The most cost efficient method of birth control is certainly not the diaphragm, when you take into account the high pregnancy rate even with perfect use, 5-6%. It is considerably higher for women who have already had a child even when they have been properly refitted, perhaps 15%. (And if you’ve ever tried to insert that spring-loaded, slippery, self-launching disk during the height of passion, you’d pay for something else.)

1) I don’t think Catholic institutions should have to pay for contraception. My daughter needed the BCP to regulate extremely heavy menses, her Catholic college woulddn’t cover it, we didn’t argue, we paid out of pocket for her doctor and her prescription.

2) I am dubious about insurance companies covering routine medications - is it cost-efficient or not?

3) I don’t think policy holders should have to pay for other policy holders to take expensive brand names if there is an effective generic.

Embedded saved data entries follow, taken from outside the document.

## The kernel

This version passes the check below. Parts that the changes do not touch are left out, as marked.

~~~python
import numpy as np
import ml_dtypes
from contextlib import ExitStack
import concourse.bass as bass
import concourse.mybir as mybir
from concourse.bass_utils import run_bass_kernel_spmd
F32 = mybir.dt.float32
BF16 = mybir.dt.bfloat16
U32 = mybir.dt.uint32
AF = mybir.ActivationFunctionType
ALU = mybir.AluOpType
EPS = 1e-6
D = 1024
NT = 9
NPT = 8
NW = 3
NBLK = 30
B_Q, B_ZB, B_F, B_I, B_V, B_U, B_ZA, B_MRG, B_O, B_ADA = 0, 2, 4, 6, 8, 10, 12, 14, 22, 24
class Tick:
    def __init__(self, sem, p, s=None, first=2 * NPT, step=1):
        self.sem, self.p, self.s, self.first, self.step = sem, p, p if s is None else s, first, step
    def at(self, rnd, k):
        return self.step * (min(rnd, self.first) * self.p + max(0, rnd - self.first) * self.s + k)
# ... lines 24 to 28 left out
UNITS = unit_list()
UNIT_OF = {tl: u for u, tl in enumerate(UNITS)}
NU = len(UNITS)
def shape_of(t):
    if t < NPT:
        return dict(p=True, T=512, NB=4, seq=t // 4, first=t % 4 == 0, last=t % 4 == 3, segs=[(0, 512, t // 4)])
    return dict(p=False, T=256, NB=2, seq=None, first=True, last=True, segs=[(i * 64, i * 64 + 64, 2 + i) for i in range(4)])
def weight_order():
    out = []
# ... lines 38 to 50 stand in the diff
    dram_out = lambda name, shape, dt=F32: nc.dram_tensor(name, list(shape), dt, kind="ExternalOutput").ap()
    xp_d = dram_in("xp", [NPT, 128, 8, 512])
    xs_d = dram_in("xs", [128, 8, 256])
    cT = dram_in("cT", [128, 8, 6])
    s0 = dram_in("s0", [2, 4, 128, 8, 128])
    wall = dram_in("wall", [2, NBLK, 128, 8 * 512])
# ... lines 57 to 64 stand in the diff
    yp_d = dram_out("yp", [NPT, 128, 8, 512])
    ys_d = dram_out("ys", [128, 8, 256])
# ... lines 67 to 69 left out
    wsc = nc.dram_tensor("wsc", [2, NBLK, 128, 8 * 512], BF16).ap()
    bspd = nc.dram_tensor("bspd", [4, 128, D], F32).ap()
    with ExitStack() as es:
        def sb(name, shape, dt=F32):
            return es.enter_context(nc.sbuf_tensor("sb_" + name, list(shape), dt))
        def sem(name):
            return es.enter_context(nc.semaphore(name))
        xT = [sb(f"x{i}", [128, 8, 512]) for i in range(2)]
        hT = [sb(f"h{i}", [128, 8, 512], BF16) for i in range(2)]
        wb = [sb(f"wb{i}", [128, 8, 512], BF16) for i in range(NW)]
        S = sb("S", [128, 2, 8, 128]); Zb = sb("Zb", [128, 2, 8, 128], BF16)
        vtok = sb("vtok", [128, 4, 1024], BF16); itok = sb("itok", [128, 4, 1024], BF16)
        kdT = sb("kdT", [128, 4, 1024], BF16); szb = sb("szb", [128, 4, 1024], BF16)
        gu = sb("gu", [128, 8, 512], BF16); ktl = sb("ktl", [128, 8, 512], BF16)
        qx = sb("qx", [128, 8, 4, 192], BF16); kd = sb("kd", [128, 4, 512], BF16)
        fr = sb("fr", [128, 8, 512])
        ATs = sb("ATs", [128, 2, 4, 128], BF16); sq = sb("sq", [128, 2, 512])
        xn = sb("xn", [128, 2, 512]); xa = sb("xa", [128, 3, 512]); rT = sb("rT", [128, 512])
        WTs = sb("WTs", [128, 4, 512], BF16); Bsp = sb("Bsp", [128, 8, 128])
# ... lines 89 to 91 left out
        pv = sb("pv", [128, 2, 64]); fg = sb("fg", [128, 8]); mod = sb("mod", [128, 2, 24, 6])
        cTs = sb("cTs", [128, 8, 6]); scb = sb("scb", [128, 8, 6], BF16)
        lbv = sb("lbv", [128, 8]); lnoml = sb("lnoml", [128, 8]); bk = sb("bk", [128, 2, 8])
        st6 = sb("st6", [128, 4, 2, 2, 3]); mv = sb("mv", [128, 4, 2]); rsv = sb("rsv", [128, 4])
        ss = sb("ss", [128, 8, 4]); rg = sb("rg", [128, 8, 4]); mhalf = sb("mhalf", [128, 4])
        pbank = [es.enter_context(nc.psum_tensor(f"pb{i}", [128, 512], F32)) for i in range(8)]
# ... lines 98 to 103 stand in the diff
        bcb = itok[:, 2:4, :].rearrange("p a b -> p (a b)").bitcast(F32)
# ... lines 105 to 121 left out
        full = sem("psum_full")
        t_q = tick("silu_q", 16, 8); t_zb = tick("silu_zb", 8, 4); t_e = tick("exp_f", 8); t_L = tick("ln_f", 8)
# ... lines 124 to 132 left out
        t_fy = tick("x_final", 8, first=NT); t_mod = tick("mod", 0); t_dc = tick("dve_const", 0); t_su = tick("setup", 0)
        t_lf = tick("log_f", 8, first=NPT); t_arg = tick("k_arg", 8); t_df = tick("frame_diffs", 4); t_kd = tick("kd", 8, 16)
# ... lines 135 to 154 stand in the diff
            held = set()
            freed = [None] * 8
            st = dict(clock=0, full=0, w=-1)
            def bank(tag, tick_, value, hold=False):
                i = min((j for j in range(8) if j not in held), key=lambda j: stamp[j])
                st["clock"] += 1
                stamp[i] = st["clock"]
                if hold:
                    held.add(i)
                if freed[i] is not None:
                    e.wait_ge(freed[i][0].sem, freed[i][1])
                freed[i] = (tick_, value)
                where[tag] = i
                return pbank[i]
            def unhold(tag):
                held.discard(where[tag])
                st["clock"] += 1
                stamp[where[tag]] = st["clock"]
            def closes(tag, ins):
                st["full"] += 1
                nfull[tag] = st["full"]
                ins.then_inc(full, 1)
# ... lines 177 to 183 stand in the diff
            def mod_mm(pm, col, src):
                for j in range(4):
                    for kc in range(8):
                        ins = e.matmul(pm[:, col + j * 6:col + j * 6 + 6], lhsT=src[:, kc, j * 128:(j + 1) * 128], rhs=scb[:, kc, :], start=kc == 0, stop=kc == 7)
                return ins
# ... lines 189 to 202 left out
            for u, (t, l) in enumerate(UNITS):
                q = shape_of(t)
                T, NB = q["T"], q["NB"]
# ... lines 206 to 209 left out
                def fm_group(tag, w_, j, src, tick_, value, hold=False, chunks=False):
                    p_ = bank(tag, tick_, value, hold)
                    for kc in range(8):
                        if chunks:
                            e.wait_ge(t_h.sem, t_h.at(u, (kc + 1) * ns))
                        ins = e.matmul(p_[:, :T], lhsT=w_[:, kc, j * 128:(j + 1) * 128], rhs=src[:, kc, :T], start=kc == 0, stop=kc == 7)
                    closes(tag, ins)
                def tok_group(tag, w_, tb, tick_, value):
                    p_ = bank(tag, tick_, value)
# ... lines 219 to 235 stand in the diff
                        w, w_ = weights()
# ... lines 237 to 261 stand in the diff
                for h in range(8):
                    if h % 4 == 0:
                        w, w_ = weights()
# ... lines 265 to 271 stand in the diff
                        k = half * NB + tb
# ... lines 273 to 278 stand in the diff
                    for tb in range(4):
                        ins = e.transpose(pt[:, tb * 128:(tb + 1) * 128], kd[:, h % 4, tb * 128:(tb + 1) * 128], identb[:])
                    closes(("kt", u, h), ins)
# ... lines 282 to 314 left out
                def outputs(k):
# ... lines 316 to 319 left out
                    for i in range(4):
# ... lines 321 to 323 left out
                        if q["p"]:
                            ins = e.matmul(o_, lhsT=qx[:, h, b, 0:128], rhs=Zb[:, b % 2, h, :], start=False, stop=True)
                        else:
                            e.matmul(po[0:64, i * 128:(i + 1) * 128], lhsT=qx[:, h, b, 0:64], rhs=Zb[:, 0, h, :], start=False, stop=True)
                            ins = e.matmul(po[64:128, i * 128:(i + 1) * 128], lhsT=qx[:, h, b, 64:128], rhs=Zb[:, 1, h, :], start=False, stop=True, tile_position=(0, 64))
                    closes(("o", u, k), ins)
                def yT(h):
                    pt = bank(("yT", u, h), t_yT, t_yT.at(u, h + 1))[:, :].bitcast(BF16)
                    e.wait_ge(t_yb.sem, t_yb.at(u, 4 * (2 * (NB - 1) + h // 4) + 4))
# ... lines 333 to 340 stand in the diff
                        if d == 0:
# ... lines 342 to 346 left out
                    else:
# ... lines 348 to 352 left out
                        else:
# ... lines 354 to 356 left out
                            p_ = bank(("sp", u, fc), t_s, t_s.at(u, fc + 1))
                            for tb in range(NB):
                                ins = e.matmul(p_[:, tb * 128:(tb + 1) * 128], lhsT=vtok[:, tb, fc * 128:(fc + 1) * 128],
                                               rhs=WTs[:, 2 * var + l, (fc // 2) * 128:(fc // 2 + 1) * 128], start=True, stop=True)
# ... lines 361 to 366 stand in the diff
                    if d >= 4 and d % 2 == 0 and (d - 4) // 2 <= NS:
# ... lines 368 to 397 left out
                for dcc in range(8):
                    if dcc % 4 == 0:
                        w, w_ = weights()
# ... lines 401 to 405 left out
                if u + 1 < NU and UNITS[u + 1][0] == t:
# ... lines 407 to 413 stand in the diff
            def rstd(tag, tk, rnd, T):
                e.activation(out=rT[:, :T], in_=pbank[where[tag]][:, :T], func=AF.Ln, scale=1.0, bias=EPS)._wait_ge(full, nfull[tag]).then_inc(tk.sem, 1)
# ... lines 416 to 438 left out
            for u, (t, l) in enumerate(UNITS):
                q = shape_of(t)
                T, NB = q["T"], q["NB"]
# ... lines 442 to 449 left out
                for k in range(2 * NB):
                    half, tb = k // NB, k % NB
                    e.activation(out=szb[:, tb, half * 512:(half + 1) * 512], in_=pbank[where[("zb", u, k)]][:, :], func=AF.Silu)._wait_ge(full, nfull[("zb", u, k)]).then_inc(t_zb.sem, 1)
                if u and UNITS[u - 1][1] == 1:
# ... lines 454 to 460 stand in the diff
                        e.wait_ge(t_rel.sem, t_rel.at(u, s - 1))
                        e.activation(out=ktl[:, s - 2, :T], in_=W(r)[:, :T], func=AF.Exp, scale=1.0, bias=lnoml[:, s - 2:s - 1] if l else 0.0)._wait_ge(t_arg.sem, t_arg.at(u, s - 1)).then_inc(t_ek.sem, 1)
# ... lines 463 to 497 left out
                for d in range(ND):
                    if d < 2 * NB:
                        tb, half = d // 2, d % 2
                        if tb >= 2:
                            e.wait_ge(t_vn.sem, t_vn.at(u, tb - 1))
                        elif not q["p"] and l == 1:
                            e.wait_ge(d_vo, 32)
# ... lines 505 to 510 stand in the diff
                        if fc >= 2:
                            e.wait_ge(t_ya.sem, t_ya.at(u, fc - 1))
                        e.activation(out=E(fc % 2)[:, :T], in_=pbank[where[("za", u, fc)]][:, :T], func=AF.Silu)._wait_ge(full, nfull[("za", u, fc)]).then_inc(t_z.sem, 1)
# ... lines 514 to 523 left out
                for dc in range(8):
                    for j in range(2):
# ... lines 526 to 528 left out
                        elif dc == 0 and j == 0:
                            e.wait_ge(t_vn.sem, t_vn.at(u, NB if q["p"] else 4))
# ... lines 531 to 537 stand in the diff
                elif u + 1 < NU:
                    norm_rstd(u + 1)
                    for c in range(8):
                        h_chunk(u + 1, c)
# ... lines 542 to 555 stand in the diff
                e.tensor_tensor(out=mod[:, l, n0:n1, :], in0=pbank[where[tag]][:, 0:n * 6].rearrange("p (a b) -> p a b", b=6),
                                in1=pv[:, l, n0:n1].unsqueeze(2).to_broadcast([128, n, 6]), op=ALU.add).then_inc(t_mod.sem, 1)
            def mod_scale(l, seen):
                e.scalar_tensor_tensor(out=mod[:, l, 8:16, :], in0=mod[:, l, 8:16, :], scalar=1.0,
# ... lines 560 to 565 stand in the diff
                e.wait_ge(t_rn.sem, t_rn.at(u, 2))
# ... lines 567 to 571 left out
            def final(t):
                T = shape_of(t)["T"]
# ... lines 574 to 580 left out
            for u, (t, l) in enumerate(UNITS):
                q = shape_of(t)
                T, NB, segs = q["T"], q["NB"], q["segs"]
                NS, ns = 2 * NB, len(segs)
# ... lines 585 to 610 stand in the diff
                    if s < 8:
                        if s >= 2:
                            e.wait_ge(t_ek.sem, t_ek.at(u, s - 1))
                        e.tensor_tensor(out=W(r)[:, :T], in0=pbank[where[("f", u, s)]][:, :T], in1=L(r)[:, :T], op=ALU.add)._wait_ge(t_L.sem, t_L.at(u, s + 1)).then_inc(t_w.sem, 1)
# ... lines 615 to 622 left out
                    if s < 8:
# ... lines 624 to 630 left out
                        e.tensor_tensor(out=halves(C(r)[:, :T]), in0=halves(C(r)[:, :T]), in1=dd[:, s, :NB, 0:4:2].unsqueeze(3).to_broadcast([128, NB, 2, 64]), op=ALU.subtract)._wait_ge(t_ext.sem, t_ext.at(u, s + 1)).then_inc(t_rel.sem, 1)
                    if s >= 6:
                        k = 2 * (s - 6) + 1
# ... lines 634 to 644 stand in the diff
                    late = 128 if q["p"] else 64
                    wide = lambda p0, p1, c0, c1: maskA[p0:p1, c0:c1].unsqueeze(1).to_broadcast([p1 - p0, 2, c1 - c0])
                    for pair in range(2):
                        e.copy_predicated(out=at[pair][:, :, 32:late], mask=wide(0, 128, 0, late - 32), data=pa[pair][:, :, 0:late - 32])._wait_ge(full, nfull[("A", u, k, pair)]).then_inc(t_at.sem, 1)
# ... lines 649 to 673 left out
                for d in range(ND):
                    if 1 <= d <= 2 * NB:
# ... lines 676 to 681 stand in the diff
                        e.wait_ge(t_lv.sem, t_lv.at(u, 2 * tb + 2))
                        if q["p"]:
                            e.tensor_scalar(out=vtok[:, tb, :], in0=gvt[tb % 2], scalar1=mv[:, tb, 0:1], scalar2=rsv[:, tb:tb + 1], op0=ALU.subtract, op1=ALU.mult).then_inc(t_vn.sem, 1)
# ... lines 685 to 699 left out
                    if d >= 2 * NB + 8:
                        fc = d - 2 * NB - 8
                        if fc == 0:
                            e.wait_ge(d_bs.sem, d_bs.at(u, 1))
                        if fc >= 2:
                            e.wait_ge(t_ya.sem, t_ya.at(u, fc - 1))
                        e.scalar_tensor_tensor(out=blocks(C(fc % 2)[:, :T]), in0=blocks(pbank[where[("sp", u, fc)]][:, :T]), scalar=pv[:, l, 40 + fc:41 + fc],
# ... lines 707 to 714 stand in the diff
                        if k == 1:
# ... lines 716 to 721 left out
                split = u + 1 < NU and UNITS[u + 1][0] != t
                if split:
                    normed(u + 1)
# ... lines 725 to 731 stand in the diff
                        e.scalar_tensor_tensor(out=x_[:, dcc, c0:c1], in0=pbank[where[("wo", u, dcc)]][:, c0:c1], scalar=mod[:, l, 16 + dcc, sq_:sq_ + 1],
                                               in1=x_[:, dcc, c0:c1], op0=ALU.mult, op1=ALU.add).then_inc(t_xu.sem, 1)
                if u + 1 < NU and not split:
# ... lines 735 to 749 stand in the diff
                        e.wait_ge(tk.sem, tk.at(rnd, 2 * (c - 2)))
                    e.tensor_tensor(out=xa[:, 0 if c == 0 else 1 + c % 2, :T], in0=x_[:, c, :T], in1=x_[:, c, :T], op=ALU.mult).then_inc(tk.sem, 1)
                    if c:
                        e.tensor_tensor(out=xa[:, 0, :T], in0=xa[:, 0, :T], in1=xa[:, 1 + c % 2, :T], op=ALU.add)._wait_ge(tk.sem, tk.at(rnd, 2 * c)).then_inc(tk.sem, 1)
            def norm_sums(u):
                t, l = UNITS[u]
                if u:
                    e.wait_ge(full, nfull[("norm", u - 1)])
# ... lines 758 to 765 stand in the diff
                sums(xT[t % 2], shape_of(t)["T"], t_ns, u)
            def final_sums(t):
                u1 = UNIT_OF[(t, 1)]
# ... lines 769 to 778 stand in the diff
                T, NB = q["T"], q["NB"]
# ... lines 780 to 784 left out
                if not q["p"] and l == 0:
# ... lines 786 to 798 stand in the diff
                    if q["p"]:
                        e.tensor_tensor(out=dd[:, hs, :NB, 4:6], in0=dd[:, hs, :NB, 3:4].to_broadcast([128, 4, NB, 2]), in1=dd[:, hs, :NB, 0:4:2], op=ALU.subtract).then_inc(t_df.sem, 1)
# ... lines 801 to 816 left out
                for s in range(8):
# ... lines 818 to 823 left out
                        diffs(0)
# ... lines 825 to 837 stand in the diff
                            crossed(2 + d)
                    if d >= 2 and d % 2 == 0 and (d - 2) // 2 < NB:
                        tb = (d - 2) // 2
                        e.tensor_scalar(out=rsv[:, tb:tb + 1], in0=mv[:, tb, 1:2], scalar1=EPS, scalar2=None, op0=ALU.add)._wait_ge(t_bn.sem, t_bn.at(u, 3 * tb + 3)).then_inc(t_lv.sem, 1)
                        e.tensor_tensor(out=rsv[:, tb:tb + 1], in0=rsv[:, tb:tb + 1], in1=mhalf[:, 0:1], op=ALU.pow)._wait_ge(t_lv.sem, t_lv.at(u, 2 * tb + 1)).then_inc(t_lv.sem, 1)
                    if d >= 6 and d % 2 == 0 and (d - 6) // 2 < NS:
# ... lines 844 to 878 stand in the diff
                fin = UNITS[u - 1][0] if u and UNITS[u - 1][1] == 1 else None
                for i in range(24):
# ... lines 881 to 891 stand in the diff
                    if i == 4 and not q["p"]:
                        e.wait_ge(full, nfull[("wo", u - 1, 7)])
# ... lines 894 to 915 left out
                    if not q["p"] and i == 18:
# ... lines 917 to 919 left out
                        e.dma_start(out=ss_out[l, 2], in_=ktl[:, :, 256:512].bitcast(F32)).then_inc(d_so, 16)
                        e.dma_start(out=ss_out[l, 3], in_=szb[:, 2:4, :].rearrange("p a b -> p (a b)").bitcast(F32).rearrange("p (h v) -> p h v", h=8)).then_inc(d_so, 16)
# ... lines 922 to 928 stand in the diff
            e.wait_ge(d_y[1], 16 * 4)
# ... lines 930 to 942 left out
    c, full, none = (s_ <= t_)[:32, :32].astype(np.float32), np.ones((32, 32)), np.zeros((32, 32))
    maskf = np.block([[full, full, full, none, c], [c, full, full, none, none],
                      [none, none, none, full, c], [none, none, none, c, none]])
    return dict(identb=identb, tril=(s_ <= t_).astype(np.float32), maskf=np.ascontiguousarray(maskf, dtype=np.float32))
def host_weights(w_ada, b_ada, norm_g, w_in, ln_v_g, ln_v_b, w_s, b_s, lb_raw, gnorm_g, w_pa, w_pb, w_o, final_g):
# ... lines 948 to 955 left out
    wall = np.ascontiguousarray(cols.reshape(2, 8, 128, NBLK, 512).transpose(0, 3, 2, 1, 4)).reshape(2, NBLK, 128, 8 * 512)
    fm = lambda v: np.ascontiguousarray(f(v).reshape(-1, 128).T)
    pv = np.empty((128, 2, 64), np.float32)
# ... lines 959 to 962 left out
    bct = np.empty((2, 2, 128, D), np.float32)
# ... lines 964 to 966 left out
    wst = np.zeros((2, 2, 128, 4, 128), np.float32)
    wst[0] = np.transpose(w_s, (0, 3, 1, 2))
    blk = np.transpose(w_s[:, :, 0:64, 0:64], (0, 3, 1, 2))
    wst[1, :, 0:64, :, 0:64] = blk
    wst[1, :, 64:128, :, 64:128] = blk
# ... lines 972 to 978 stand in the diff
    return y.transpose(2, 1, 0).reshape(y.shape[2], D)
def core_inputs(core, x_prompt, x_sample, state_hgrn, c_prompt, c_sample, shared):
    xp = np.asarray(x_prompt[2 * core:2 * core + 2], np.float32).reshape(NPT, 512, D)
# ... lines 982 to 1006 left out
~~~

4) I think Fluke is playing fast and loose with the truth, saying contraception can cost up to $1000 a year. What does it typically cost? I doubt her story about her lesbian friend with PCOS losing an ovary because she was denied the BCP and couldn’t afford it. I doubt all her sob stories: the women of Georgetown can’t afford contraception! They’re embarrassed! Fluke is a typical leftist narrative-framer, and Rush played right into it.

5) Fluke never said she used contraception, or used it to the tune of $1000 a year. Rush confused the issue, played the obnoxious blowhard for laughs in an offensive fashion, threw red meat to his followers, many of whom are now confused on the issue also.

6)Georgetown deserves what ever trouble it has coming to it, for recruiting students like Fluke instead of looking for bright young orthodox Catholics.